[PATCH] D34200: [PM/unswitch] Teach SimpleLoopUnswitch to do non-trivial unswitching, making it no longer even remotely simple.

Tue Jul 4 22:18:24 PDT 2017

sanjoy added a comment.

In this episode I've reviewed `buildClonedLoops` and `cloneLoopNest`.

================
Comment at: lib/Transforms/Scalar/SimpleLoopUnswitch.cpp:1461
+  SmallPtrSet<BasicBlock *, 4> SkippedLoopAndExitBlocks;
+  if (ContinueSuccBB->getUniquePredecessor() ||
+      llvm::all_of(predecessors(ContinueSuccBB), [&](BasicBlock *PredBB) {
----------------
chandlerc wrote:
> sanjoy wrote:
> > Again, I think you can just directly ask the domtree for this.
> There is a BasicBlockEdge query to the domtree, but I'm not sure its a good idea...
> 
> For a branch instruction, it would be fine. But when this becomes a switch, I think it'll do the wrong thing. There, we'll be fine if there are multiple "continue" edges from the switch's parent BB to the continue successor BB, but because there are multiple edges, the edge-based dominates query will return false.
> 
> A different way of looking at this is that this is actually materially different from the dominates query -- this doesn't check if there is *a* dominating edge, it checks if there are any edges entering this successor from a block other than the parent of the unswitched terminator.
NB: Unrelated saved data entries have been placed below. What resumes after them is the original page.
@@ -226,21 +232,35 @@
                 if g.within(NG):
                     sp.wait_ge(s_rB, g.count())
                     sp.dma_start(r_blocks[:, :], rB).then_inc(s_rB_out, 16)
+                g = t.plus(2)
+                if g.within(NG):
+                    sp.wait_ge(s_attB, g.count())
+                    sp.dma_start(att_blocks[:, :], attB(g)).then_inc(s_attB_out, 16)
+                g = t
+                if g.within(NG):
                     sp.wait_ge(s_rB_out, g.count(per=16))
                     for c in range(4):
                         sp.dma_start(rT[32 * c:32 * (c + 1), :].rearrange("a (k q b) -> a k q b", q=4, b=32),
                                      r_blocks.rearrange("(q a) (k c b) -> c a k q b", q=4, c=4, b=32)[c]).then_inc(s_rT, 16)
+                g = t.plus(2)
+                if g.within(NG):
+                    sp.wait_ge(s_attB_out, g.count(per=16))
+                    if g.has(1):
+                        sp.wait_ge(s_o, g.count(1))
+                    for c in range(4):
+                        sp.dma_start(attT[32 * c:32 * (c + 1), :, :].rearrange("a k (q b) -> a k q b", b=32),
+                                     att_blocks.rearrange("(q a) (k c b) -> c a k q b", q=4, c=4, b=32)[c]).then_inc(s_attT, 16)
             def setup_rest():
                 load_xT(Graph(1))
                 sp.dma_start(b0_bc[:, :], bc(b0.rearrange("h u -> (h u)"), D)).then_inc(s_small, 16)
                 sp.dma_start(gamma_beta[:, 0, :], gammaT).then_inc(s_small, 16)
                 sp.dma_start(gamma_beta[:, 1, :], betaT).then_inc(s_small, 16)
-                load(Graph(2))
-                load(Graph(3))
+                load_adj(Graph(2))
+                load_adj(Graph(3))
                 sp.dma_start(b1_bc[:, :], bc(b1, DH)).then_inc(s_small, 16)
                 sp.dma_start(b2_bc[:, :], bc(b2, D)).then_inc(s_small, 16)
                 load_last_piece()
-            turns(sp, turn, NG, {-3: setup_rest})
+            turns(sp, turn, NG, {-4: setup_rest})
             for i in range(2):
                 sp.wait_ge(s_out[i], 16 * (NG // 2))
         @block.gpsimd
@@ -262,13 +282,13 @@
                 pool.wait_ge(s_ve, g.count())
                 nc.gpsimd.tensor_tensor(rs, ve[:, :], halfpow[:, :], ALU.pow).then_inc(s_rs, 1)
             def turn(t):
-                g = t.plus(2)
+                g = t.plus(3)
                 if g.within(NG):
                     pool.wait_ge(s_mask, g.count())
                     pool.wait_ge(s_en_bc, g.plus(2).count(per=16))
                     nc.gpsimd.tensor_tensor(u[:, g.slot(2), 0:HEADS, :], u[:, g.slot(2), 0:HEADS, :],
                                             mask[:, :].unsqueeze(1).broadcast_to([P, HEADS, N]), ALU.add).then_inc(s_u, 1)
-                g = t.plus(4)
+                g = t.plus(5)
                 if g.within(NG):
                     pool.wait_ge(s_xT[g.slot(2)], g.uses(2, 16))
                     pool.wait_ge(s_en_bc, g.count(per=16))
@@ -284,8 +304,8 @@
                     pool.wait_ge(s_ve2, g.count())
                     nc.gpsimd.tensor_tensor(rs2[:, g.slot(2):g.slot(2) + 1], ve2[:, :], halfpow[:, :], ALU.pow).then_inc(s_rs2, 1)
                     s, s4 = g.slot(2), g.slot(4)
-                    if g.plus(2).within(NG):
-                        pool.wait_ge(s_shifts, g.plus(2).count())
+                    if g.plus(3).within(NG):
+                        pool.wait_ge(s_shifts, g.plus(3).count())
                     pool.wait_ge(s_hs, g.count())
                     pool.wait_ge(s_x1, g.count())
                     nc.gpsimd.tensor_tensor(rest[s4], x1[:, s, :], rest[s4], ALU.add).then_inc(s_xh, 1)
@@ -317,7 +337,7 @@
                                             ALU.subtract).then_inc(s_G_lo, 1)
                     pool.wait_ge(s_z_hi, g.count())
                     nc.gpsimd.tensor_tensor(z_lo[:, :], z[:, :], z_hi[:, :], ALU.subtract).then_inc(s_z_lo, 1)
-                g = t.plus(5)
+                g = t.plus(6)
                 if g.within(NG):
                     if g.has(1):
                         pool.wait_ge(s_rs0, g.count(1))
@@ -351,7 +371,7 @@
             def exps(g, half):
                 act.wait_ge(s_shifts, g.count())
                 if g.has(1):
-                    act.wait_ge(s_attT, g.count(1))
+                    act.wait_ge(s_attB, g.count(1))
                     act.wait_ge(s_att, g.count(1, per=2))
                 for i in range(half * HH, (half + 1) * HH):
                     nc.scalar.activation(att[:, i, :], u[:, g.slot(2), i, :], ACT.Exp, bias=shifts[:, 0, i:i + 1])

Which is also what the code is somewhat obviously doing.
> 
> Anyways, happy to rewrite this if you still prefer a method query, but curious whaht exact query you would prefer.
I see -- this sounds fine assuming you're going to generalize this code to switches (as opposed to having a different code path for them altogether).  However, I'd suggest pulling out a helper function.

================
Comment at: lib/Transforms/Scalar/SimpleLoopUnswitch.cpp:759
+static Loop *cloneLoopNest(Loop &OrigRootL, Loop *RootParentL,
+                           ValueToValueMapTy &VMap, LoopInfo &LI) {
+  auto CloneLoopBlocks = [&](Loop &OrigL, Loop &ClonedL) {
----------------
Can `VMap` be a const reference?

================
Comment at: lib/Transforms/Scalar/SimpleLoopUnswitch.cpp:760
+                           ValueToValueMapTy &VMap, LoopInfo &LI) {
+  auto CloneLoopBlocks = [&](Loop &OrigL, Loop &ClonedL) {
+    assert(ClonedL.getBlocks().empty() && "Must start with an empty loop!");
----------------
I'd call this `AddClonedBlocksToLoop`, `CloneLoopBlocks` sounds like you're cloning the blocks themselves.

================
Comment at: lib/Transforms/Scalar/SimpleLoopUnswitch.cpp:767
+      if (LI.getLoopFor(BB) == &OrigL)
+        LI.changeLoopFor(ClonedBB, &ClonedL);
+    }
----------------
Add an assert that `ClonedBB` does not have a containing loop yet.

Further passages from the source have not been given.